今回はエジプトで行われた研究をご紹介します。ロペラミド(ロペミン®︎など)が小児の下痢に有効かを、ランダム化比較試験で検討しています。
ロペラミドはオピオイド受容体アゴニストですが、腸の受容体に結合して、腸の蠕動を抑制する効果があります。一方で、中枢神経系には伝達されないため、副作用は出にくくなっています。
エジプトでは、この論文が発表される前にはランダム化比較試験を小児でされたことがなく、ロペラミドは認可されていなかったようです。
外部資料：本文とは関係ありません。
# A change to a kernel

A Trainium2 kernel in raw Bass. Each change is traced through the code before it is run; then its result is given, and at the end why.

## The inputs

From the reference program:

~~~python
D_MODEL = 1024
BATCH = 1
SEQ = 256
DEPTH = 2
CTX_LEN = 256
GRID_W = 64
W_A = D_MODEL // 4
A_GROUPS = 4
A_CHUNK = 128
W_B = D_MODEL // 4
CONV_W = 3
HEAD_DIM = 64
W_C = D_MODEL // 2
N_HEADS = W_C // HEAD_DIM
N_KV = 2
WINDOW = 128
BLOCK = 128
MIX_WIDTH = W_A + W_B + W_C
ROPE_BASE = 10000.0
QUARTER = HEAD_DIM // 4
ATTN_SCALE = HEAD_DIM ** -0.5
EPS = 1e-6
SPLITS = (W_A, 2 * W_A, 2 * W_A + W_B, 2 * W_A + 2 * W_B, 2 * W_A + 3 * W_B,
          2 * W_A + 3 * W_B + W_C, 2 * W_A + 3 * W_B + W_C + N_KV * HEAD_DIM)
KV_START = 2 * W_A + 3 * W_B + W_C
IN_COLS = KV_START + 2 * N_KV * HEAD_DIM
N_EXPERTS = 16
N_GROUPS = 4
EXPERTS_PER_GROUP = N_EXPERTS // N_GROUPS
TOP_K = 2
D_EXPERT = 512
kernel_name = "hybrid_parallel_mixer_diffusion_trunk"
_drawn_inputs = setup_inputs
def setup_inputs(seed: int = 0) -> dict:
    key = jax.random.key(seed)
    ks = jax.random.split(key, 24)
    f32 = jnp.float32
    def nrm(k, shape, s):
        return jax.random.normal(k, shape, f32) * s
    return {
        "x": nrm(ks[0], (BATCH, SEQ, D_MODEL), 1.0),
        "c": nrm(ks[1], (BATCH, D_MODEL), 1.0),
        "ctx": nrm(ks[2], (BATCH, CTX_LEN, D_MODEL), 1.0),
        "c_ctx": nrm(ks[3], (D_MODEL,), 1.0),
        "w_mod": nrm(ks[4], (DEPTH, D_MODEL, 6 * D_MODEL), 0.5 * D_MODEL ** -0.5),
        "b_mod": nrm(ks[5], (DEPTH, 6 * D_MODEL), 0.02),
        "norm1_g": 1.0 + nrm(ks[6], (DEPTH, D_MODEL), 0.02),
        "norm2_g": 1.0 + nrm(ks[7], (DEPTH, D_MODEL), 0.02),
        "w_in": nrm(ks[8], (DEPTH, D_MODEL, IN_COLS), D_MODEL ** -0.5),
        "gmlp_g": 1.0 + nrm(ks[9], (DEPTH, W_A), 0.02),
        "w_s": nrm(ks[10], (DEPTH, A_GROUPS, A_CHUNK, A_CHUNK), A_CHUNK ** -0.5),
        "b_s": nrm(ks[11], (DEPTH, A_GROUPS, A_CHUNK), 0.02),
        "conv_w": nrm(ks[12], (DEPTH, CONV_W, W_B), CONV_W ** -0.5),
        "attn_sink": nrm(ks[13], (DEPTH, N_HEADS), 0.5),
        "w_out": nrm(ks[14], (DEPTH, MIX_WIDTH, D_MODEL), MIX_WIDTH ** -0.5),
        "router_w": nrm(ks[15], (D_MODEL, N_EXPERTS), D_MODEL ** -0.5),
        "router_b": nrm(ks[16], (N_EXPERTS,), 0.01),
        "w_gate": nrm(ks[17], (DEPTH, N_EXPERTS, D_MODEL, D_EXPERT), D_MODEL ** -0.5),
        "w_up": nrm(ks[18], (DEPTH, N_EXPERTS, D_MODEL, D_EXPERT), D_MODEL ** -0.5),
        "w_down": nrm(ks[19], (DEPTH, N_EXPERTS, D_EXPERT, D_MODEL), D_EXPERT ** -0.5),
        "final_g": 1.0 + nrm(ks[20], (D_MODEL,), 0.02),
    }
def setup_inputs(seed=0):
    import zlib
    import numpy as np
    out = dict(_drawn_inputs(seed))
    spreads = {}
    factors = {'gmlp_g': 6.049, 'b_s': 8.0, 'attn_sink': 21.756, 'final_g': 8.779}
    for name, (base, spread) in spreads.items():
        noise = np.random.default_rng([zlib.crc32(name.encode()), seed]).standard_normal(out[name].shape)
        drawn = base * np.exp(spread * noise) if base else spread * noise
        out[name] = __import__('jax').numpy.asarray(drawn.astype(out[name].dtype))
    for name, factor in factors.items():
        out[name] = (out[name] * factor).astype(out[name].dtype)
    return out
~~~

このため、今回の研究が行われました。
研究の方法
今回の研究は、エジプトにて
- 男児
- 2歳以下
- 水様性下痢が3日間以上
- 脱水の所見あり
などの患者を中心にランダム化比較試験が行われました。
治療とアウトカムについて
治療は経口補水療法に加えて、
- ロペラミド
- プラセボ
のいずれかを3日間投与して、アウトカムを比較しています。
アウトカムは、
- 下痢の回数・量
- 下痢の期間
- 嘔吐
などを確認しています。
研究結果と考察
最終的に100人の方が研究に参加し、ロペラミドに50人、プラセボに50人が割り付けられました。
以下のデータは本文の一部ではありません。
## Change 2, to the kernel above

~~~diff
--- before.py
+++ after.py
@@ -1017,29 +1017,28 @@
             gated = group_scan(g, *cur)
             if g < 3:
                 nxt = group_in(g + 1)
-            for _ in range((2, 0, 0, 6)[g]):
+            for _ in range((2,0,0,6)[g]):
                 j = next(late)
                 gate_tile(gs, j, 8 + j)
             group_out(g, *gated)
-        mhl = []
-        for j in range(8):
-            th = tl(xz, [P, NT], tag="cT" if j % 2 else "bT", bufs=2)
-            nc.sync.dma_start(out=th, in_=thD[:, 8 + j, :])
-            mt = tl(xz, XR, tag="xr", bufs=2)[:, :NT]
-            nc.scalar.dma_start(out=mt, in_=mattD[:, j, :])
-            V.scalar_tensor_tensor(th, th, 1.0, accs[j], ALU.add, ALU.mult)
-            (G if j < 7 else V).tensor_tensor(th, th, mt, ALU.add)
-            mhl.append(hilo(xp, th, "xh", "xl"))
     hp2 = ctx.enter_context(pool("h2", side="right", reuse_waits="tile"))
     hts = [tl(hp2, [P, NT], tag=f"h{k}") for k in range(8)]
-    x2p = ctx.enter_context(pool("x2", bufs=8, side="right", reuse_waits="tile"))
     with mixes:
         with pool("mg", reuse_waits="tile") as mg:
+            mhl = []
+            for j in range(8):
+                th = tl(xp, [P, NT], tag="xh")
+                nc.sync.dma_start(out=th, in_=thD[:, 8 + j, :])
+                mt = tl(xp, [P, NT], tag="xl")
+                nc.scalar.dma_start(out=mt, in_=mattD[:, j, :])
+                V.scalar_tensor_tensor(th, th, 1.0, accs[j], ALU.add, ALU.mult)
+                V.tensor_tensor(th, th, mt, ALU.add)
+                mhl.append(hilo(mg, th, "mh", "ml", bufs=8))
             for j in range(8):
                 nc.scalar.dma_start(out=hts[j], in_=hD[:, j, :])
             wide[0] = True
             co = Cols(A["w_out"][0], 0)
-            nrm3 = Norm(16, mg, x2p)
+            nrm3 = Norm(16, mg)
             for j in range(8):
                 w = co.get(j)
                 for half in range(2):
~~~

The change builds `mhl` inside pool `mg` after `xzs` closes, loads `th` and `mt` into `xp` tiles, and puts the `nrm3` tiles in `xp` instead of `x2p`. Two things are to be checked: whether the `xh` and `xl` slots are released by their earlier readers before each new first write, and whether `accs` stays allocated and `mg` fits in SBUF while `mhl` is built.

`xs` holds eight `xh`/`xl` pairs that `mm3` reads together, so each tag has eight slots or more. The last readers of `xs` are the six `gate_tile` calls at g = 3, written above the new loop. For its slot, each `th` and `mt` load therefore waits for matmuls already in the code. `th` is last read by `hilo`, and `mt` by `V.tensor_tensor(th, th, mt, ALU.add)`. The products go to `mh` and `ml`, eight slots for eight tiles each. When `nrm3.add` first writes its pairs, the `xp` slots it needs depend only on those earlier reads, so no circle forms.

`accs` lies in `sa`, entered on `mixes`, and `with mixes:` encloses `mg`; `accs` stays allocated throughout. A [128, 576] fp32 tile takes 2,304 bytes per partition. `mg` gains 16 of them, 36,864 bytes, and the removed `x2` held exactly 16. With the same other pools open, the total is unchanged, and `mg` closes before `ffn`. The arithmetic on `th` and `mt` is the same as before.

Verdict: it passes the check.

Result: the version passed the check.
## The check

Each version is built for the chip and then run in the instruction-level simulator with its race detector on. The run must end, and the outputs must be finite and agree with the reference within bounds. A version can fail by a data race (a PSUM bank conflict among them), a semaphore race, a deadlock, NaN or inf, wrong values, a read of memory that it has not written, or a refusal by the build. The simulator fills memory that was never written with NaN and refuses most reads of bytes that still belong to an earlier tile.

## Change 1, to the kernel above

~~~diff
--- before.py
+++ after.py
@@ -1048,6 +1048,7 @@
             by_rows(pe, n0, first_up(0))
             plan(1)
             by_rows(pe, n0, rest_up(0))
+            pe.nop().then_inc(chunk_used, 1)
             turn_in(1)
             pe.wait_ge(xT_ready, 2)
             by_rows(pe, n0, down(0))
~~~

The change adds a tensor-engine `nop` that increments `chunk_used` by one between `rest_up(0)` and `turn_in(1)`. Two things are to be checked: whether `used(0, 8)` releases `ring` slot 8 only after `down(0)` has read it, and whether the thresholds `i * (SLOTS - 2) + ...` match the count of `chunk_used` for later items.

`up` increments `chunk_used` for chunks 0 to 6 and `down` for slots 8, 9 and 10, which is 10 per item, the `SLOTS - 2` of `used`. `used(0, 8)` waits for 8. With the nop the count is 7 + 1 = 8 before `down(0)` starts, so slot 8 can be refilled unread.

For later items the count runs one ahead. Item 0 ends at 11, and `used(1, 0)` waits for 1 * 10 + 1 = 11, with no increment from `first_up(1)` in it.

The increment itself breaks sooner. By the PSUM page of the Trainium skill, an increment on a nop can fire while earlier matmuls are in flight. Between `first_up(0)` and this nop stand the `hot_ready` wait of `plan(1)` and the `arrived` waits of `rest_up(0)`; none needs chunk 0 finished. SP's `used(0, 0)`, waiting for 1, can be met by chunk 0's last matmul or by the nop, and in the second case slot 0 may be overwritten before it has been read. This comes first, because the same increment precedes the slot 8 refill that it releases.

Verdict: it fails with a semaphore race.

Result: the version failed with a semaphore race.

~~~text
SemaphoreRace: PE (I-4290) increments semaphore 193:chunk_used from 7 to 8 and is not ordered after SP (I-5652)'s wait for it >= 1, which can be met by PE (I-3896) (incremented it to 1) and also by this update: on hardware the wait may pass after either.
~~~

治療療開始前の年齢、体重、完全母乳栄養の率、嘔吐回数などの因子はグループ間では似通っていました。
胃腸炎の原因は、
- 2割がロタウイルス
- 2割が大腸菌
- カンピロバクターは8%
- サルモネラは5%
くらいの分布でした。
アウトカムについて
研究のアウトカムについてですが、以下の通りでした:
体重あたりの 下痢の量 |
ロペラミド | プラセボ |
0-6h | 24 | 23 |
0-24h | 61 | 61 |
24-48h | 42 | 45 |
48-72h | 27 | 32 |
体重あたりの下痢の量を比較しても、ほとんど差はありません。
下痢の期間は以下の通りでした
ロペラミド | プラセボ | |
下痢の期間 | 59.1 (5.78) |
81.1 (6.31) |
ロペラミドを使用したグループの方が、1日ほど下痢が短い傾向にありました。
副作用に関しては、両グループとも、一人ずつ腹部膨満が出現したため、研究を中断しています。
考察と感想
ロペラミドは下痢の量を減らす効果はなさそうでしたが、下痢の期間は1日ほど短くする可能性のある結果でした。
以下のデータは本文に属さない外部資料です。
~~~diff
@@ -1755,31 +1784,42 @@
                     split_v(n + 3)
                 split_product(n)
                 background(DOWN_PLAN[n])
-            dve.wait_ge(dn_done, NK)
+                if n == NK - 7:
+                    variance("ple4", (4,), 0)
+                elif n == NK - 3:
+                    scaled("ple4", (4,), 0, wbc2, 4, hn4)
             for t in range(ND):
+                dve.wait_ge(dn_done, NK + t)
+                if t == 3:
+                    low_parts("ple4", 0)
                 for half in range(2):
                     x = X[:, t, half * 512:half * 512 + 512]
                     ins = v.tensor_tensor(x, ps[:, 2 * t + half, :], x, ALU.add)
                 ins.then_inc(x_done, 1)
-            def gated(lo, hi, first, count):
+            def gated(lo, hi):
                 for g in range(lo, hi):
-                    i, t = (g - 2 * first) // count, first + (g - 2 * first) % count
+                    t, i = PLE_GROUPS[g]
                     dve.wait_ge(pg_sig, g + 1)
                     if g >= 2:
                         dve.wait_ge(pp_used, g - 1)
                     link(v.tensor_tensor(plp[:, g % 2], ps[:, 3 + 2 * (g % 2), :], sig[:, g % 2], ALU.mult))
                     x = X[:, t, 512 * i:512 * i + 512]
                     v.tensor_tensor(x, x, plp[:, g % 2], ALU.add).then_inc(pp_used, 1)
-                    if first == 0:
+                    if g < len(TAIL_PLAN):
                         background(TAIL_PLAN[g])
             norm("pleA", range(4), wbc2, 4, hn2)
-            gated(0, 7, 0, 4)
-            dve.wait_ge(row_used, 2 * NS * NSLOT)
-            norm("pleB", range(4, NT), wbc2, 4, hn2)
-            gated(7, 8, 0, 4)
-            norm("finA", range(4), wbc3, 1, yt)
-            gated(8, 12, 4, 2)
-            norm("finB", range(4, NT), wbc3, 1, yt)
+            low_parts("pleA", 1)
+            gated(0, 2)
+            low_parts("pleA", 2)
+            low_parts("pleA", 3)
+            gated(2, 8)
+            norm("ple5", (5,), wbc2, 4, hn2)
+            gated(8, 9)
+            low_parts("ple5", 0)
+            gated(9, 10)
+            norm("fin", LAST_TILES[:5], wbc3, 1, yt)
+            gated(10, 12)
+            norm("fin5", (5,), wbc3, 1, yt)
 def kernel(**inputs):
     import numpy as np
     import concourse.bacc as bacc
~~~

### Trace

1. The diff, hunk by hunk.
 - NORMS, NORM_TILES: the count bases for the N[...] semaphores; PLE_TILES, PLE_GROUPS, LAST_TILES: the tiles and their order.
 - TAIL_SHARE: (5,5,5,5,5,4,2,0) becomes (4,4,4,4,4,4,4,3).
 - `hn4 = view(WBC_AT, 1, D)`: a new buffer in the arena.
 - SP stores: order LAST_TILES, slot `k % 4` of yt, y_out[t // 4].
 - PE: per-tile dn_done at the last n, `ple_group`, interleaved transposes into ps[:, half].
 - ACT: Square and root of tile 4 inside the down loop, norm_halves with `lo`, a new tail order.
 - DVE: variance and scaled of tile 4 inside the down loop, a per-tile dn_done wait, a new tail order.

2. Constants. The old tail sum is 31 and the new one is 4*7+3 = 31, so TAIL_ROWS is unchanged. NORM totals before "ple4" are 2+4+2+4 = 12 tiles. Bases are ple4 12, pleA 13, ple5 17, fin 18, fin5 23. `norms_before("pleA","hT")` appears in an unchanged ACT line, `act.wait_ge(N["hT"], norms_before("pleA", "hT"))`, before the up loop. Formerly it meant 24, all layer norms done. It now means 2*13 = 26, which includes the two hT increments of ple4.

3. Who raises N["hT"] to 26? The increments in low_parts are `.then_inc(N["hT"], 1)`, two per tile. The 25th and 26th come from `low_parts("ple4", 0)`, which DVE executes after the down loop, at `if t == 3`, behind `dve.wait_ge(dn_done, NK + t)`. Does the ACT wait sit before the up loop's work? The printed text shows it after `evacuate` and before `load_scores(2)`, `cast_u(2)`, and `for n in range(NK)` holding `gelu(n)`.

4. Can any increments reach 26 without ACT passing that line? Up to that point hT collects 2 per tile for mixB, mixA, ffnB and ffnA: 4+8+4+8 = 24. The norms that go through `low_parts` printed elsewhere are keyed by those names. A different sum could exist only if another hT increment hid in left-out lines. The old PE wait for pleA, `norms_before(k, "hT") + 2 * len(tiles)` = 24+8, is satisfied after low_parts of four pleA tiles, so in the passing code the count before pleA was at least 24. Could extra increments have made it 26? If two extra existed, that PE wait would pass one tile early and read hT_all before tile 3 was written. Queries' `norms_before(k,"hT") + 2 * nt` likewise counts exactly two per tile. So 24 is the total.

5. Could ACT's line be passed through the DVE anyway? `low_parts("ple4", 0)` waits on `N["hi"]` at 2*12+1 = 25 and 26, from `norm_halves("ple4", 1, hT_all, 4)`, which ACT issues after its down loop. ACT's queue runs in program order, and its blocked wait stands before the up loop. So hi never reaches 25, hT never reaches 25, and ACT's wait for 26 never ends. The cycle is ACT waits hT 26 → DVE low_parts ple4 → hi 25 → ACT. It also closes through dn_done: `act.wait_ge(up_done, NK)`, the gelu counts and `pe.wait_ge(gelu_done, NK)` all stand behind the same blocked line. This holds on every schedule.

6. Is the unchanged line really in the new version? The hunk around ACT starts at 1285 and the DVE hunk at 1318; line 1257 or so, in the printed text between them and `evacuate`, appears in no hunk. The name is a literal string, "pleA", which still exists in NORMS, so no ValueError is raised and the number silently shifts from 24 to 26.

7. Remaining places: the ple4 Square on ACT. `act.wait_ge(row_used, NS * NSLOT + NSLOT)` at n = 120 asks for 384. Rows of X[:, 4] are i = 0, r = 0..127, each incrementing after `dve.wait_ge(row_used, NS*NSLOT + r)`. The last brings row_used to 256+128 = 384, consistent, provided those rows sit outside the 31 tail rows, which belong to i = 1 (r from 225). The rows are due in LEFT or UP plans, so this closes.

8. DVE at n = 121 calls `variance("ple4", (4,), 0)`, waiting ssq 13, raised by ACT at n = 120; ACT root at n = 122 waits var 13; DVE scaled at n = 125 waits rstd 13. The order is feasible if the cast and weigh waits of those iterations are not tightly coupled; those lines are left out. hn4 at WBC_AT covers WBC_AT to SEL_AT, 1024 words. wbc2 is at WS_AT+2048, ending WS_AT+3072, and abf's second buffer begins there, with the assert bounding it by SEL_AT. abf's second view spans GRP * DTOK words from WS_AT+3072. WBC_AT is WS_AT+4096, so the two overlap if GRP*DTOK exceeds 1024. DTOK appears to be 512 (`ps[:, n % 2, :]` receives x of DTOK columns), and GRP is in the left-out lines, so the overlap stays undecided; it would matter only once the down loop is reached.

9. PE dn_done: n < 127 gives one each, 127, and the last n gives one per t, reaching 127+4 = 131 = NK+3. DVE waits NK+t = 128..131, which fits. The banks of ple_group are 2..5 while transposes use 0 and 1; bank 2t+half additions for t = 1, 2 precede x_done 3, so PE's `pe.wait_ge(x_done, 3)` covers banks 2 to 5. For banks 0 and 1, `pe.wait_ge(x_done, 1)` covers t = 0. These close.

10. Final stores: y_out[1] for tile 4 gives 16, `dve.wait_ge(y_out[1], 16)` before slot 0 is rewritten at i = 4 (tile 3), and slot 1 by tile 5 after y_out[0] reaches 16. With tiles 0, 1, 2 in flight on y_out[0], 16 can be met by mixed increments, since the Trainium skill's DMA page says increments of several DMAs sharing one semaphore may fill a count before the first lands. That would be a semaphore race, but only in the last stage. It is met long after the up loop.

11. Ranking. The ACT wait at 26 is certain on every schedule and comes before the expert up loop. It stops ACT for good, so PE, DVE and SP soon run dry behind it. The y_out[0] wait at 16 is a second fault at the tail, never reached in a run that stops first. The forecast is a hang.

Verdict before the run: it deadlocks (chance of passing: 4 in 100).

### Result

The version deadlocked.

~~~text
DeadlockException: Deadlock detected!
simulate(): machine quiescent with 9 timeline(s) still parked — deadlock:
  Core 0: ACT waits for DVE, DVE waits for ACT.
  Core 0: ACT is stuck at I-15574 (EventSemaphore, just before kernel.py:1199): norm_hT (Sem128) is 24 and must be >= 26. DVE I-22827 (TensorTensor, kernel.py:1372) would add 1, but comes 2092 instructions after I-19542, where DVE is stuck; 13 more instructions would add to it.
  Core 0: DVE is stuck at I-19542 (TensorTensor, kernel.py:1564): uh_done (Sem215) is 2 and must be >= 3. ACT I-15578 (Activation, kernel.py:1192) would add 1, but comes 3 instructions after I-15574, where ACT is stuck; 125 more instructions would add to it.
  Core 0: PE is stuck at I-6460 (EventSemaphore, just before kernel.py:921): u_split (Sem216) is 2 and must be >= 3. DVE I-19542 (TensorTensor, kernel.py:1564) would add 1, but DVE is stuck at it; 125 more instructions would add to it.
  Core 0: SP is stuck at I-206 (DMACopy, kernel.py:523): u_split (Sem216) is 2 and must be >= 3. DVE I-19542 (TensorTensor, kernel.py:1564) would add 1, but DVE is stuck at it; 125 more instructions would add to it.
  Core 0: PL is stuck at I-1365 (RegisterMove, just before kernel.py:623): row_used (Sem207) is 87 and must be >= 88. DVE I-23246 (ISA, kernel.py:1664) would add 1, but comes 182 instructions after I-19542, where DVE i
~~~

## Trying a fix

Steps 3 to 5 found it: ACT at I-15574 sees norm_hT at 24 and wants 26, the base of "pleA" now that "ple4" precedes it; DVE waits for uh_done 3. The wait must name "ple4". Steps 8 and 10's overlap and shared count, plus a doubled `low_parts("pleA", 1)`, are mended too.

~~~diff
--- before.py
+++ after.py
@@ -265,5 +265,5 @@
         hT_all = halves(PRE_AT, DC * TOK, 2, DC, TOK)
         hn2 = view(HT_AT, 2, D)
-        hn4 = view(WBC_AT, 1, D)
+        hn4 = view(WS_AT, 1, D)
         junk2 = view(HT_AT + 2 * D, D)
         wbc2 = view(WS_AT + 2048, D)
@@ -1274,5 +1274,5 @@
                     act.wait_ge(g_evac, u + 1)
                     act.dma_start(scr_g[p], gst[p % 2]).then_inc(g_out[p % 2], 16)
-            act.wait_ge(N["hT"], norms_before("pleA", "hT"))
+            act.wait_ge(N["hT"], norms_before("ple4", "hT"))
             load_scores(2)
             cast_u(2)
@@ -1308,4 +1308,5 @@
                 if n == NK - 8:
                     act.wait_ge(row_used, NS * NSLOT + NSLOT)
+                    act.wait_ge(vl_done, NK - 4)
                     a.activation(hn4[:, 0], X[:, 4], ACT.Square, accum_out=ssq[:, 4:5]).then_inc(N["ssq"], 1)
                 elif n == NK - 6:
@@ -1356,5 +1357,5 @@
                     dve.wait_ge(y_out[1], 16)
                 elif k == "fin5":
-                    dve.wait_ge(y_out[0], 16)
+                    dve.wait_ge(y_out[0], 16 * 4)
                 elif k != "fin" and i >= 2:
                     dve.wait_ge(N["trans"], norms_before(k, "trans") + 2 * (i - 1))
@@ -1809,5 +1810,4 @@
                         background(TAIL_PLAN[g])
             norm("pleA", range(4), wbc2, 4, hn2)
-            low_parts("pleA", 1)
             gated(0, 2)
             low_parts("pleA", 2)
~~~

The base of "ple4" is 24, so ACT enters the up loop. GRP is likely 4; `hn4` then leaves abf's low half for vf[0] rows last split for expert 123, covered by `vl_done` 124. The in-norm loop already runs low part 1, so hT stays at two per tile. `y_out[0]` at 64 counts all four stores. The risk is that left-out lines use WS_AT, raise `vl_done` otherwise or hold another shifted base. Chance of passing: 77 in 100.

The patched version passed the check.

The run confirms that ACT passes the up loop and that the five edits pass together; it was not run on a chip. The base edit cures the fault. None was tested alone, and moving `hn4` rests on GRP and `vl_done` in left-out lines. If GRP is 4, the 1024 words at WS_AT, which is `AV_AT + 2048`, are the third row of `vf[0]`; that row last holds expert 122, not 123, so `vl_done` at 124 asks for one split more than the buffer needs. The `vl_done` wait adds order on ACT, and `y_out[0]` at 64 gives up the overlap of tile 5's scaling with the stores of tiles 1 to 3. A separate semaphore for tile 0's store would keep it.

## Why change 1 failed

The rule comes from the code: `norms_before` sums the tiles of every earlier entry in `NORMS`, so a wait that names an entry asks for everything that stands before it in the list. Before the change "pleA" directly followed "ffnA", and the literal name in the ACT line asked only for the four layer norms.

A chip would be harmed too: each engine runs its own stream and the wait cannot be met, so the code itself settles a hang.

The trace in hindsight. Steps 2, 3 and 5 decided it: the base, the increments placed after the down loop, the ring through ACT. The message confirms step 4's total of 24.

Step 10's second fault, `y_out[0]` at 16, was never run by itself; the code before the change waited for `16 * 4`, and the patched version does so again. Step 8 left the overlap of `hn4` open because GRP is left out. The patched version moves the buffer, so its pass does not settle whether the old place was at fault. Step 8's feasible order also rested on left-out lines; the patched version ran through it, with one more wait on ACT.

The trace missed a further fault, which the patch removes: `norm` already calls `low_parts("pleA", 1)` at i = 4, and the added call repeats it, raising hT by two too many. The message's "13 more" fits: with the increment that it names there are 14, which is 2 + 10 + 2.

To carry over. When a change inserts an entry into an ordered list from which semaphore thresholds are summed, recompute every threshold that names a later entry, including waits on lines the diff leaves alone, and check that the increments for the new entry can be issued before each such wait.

下痢の期間は短くなるけれども下痢の量は変わらないというのは、なんとも悩ましい結果ですね。どのように解釈していいのか、ちょっと悩んでしまいます。
ロペラミドは腸の蠕動を抑えるので、下痢の回数は減らすけれども、1回量はその分増えるということでしょうか。あとは、蠕動が抑えられた結果、下痢が軽くなってきたときに、ピタッと止まりやすくなるということでしょうか。
気になった点としては、ウイルスや細菌の排泄期間です。
なぜなら、下痢が止まったとしても、腸内にウイルスや細菌が停滞してしまえば、治療としては上手くいっていないイメージすらあります。
ですが、こちらは検討されていませんでした。1980年代ですので、いささか酷な要求かもしれません。
あとは、イレウスについてです。
今回の研究ですと、ロペラミドを使用しても、しなくても腹部膨満の症状が一人ずつ認めています。
ロペラミド使用後のイレウスの症例報告は複数ありますが、50人程度の臨床試験では検出できないくらいの頻度の副作用なのかもしれないですね。
この辺りも、追加で調査は必要と思います。
まとめ
今回の研究は、ロペラミドが小児の下痢の量や期間に影響しているかを検討しています。
ロペラミドは下痢の量を減少させる効果はありませんでしたが、期間は1日ほど短縮させるのかもしれません。
腸の動きを弱めて下痢を止めることが、本当にメリットのあることなのかは、追加で検討が必要と思います。
胃腸炎のときは効率的な水分・塩分・糖分の摂取が重要です。